Currently, only a handful of operating paternoster remain in the UK: Newcastle University (Claremont Tower), the University of Sheffield (Arts Tower), Northwick Park Hospital, and the University of Essex (Albert Sloman Library).

The largest paternoster is located at the University of Sheffield’s Arts Tower, which also remains the tallest university-owned building in the United Kingdom.

The Engineering Behind Paternoster Lifts

The paternoster lift is a unique and fascinating piece of engineering.

Unlike conventional elevators, paternoster lifts are designed as a continuous loop of compartments that move slowly, allowing passengers to step on and off at their desired floor without the need for stopping or buttons.

Paternoster animated

The basic concept of the paternoster lift is a series of compartments connected like a chain, with two side-by-side openings on each level for passengers to enter and exit the “up” or “down” side of the lift.

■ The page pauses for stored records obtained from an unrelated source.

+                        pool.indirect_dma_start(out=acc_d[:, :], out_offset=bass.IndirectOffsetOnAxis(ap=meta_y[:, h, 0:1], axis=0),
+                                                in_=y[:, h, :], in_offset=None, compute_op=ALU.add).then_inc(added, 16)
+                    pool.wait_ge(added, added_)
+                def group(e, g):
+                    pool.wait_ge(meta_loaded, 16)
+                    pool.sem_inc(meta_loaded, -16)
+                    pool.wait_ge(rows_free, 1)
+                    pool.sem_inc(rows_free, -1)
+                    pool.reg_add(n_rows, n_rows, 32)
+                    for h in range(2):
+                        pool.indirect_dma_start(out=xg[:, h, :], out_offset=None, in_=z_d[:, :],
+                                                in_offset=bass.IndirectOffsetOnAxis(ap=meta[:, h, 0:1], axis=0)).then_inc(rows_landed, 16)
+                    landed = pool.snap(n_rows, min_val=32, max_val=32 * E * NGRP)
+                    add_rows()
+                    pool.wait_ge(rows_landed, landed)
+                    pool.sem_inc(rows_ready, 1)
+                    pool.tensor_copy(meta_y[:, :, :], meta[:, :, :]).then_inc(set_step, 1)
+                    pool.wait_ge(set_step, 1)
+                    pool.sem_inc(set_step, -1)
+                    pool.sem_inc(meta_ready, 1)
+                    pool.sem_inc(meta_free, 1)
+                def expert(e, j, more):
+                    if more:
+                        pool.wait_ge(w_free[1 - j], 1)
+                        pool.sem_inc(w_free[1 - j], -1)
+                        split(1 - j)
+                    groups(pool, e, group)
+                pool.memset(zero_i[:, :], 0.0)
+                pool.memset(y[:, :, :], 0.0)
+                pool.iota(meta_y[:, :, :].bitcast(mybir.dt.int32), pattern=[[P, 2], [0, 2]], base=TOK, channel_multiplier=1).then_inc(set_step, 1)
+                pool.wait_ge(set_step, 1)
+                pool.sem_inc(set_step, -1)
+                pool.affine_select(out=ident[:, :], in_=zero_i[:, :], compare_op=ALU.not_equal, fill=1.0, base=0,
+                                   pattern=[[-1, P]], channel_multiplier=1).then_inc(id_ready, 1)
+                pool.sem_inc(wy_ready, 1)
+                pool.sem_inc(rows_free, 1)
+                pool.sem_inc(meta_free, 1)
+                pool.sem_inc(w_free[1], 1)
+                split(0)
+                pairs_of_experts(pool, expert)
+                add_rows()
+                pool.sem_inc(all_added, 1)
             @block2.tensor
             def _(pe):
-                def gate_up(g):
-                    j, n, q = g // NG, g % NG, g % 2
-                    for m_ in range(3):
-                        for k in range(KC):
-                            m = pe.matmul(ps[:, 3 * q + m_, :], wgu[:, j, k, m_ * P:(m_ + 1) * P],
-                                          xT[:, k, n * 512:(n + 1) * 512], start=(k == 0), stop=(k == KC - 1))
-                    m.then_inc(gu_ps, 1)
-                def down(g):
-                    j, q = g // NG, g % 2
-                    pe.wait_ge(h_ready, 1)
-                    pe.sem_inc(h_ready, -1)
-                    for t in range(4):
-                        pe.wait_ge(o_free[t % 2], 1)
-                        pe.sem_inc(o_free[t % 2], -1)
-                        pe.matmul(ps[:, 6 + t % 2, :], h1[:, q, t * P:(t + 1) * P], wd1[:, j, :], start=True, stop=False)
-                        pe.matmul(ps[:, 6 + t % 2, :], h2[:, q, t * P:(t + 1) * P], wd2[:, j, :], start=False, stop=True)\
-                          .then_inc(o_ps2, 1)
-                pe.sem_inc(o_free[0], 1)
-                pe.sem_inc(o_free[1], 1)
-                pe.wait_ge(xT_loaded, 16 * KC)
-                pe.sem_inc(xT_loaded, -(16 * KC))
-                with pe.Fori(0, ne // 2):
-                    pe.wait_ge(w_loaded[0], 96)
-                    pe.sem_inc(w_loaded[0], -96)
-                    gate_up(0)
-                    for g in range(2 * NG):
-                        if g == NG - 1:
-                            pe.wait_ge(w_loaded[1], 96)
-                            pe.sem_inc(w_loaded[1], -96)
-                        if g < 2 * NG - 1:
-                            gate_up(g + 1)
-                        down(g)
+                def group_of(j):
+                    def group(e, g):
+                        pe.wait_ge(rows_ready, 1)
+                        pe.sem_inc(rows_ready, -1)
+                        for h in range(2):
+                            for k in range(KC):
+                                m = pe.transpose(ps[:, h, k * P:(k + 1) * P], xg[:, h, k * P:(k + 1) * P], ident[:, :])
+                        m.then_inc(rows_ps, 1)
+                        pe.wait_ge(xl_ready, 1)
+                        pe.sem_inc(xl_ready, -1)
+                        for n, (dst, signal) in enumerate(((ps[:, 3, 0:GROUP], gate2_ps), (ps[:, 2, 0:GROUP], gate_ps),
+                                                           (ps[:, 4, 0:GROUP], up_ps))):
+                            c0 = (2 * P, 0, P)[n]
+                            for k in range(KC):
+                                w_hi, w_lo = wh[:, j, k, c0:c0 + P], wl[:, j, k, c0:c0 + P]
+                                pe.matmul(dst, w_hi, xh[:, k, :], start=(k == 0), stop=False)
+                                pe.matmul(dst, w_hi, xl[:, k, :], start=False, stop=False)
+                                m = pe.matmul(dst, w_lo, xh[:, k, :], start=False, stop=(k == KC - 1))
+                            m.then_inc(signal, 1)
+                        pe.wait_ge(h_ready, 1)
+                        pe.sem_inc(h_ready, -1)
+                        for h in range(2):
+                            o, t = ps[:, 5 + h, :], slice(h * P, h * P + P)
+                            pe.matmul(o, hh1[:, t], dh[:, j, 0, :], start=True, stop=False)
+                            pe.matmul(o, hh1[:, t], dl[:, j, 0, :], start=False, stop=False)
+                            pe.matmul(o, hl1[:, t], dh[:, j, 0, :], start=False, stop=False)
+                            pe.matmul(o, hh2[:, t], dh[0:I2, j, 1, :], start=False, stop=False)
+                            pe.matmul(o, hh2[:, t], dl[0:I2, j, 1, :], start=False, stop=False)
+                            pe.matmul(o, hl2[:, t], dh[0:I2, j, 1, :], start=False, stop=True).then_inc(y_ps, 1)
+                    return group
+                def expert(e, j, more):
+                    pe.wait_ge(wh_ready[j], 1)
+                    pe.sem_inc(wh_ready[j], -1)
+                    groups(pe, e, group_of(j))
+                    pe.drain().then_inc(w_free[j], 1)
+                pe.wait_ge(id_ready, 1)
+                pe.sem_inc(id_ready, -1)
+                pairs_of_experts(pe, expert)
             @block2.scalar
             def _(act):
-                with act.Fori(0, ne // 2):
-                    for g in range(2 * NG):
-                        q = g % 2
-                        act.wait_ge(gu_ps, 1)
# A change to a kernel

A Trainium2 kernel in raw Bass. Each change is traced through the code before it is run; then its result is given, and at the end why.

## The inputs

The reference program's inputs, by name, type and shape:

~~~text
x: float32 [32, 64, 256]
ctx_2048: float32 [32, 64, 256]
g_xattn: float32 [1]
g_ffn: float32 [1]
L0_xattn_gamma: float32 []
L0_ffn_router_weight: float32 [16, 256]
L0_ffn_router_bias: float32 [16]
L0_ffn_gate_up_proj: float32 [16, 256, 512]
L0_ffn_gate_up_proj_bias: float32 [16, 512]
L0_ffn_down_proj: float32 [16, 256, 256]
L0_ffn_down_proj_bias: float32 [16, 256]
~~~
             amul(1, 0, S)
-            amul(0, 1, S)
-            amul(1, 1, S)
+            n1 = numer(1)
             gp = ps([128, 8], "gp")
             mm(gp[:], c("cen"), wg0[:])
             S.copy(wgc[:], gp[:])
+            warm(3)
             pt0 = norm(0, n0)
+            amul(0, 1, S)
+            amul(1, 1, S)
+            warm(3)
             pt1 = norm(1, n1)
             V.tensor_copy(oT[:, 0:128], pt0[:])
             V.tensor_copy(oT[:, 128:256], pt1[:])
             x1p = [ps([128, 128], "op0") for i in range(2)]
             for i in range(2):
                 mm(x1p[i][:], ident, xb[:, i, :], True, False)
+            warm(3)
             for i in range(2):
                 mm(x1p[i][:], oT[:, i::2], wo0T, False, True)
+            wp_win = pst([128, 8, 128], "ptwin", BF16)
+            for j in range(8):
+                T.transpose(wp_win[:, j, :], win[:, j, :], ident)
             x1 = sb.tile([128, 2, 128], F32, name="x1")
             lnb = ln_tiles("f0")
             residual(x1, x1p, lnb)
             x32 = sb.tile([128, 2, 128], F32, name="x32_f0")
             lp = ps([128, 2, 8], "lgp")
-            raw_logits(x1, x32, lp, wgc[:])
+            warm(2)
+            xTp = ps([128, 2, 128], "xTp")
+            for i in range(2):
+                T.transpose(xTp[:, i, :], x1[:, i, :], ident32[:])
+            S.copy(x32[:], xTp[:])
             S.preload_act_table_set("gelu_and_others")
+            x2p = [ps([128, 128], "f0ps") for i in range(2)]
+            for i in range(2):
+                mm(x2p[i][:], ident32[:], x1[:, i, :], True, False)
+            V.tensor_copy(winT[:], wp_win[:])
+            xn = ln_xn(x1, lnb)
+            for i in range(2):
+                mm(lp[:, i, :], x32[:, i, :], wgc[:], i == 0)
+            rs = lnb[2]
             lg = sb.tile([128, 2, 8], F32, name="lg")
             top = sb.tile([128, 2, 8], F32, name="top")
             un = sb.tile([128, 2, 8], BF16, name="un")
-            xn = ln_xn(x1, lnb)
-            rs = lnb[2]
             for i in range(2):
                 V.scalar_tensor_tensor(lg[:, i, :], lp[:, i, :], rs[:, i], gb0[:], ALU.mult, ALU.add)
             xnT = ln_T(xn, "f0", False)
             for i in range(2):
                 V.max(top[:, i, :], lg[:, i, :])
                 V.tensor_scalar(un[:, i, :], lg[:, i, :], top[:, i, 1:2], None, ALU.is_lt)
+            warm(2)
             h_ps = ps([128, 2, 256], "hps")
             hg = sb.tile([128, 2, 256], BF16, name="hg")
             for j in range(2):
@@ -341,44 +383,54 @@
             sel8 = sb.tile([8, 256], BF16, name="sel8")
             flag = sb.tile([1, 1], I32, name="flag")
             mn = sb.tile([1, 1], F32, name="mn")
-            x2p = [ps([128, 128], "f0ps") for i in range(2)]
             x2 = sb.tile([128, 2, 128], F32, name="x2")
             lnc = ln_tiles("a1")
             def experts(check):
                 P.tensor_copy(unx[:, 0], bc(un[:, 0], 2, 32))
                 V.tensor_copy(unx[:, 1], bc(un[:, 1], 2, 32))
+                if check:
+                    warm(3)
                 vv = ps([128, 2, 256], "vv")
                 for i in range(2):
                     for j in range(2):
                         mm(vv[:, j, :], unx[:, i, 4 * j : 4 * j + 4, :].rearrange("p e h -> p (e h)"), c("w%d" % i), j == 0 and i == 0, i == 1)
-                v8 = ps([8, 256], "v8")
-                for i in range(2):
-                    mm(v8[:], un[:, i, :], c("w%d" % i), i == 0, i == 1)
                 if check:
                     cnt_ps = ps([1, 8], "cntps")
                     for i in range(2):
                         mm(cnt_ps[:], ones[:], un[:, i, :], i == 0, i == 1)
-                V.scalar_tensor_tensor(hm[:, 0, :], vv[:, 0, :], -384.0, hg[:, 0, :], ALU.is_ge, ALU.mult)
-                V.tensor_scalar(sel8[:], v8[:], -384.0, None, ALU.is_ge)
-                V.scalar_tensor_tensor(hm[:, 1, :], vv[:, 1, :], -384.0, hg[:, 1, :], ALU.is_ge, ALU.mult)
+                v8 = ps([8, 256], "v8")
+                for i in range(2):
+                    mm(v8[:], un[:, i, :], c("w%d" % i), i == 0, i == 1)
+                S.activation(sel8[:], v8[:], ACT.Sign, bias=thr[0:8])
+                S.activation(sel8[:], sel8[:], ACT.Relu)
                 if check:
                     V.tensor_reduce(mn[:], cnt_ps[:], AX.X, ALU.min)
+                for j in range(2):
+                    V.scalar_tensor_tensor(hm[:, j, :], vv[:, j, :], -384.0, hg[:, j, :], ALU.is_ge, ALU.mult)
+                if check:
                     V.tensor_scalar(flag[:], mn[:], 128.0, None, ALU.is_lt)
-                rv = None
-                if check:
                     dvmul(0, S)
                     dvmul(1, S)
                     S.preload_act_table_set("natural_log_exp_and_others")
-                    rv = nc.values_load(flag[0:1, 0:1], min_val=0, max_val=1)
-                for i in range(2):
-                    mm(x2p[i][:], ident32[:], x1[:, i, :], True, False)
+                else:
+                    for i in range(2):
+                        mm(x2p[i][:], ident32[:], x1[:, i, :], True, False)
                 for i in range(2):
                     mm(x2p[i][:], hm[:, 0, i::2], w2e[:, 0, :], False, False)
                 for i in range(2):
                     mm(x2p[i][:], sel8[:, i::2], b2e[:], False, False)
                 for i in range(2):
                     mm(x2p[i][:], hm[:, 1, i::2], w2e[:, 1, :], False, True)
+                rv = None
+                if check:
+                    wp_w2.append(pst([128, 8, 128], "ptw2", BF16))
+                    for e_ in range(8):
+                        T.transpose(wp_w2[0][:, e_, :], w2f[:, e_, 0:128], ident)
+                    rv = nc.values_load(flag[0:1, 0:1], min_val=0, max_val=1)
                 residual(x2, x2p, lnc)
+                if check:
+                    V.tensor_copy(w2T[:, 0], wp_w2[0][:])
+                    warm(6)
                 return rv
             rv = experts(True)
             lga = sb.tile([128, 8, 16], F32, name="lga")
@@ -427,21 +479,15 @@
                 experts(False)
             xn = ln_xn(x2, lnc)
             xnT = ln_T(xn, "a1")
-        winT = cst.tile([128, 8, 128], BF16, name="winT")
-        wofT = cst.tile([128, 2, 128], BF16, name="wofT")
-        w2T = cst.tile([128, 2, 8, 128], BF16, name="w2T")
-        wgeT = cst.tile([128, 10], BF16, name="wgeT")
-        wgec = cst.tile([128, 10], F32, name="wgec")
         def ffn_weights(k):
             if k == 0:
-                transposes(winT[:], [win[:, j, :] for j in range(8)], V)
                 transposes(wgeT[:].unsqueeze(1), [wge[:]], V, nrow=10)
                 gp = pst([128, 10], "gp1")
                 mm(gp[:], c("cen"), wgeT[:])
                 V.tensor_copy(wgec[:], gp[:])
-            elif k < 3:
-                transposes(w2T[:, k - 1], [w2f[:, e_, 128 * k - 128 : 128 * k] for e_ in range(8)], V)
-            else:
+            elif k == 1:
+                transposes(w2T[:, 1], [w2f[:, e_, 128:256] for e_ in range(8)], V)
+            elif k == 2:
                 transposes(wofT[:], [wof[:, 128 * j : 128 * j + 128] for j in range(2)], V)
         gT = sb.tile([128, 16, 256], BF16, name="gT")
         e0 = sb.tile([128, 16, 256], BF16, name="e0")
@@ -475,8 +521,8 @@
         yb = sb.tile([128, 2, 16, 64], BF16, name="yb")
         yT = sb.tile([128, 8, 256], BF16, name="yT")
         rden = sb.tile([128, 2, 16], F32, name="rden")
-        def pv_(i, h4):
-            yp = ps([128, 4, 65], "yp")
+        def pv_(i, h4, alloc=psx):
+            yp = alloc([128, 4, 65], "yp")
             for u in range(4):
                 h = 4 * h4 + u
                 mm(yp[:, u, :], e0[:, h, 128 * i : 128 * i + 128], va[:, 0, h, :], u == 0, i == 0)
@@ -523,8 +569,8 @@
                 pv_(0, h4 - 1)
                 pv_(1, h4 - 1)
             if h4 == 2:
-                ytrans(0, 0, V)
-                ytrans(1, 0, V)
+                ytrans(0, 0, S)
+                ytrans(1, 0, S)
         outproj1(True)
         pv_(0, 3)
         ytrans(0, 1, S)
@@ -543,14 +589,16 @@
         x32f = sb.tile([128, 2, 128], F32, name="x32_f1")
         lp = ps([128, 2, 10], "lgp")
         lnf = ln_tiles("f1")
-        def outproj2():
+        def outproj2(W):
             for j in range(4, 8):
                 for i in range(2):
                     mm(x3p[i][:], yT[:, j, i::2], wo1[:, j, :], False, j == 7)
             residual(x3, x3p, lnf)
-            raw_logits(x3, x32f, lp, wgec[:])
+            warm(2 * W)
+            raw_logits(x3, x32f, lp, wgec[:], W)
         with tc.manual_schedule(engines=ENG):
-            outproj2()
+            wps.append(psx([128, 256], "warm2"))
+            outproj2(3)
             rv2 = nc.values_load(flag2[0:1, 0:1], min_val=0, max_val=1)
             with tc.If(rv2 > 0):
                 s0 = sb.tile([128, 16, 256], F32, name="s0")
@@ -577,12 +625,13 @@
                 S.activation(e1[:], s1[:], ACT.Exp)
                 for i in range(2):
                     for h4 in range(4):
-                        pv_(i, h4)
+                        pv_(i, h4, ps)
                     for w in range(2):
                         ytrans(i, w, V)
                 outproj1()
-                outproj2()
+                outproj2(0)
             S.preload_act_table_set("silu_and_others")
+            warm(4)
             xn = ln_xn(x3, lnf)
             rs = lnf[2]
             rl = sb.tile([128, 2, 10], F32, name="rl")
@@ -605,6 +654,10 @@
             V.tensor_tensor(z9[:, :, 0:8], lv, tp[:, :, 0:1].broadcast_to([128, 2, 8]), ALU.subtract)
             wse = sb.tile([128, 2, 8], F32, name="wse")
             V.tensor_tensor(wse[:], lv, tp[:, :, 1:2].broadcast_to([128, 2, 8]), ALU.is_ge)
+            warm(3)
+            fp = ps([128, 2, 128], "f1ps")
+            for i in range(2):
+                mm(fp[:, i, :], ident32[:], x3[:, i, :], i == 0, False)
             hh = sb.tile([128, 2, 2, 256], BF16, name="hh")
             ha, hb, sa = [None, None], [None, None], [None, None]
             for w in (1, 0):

The lift moves at a relatively slow pace, approximately one foot per second, which makes it possible for passengers to get on and off without stopping.

The constant movement of the lift, combined with the capacity of multiple compartments, means that passengers rarely have to wait for the lift, leading to increased efficiency compared to a conventional elevator.

To address these safety concerns engineers have adapted some safety measures over the decades, such as warnings or barriers to entry at gaps between cars and pressure-sensitive plates at the top of the compartments. However, these safety systems are not foolproof and have been known to fail. As a result, most countries have banned the construction of new paternoster lifts, but public support has allowed a few hundred of them to remain operational.

While the construction of new publicly accessible paternoster lifts has been halted, other cyclic people-moving systems have been developed for specific settings, such as factories.

These modern variants, often referred to as “man lift” and the “valet lift,” are designed to be used by paid and able-bodied personnel who are trained in their operation.

  • The Paternoster lift at the University of Essex has gone viral on TikTok, amassing over 2.5 million views.
  • The lift, installed in 1967, is one of only three remaining Paternoster lifts in service in the UK.
  • The lift was refurbished in 2019 with new features, including a vari-speed drive system and modernized control system.
  • Paternoster lifts are a unique type of elevator that move in a continuous loop and were popular in the early 20th century.
  • Paternoster lifts are no longer commonly used due to safety concerns, but a few remain operational, including at the University of Essex and the University of Sheffield.
  • Paternoster lifts are an engineering marvel of their time, but their design poses risks, especially for vulnerable groups like the elderly and disabled.
  • Modern variants of paternoster lifts, such as man lifts and valet lifts, are designed for specific settings and are operated by trained personnel.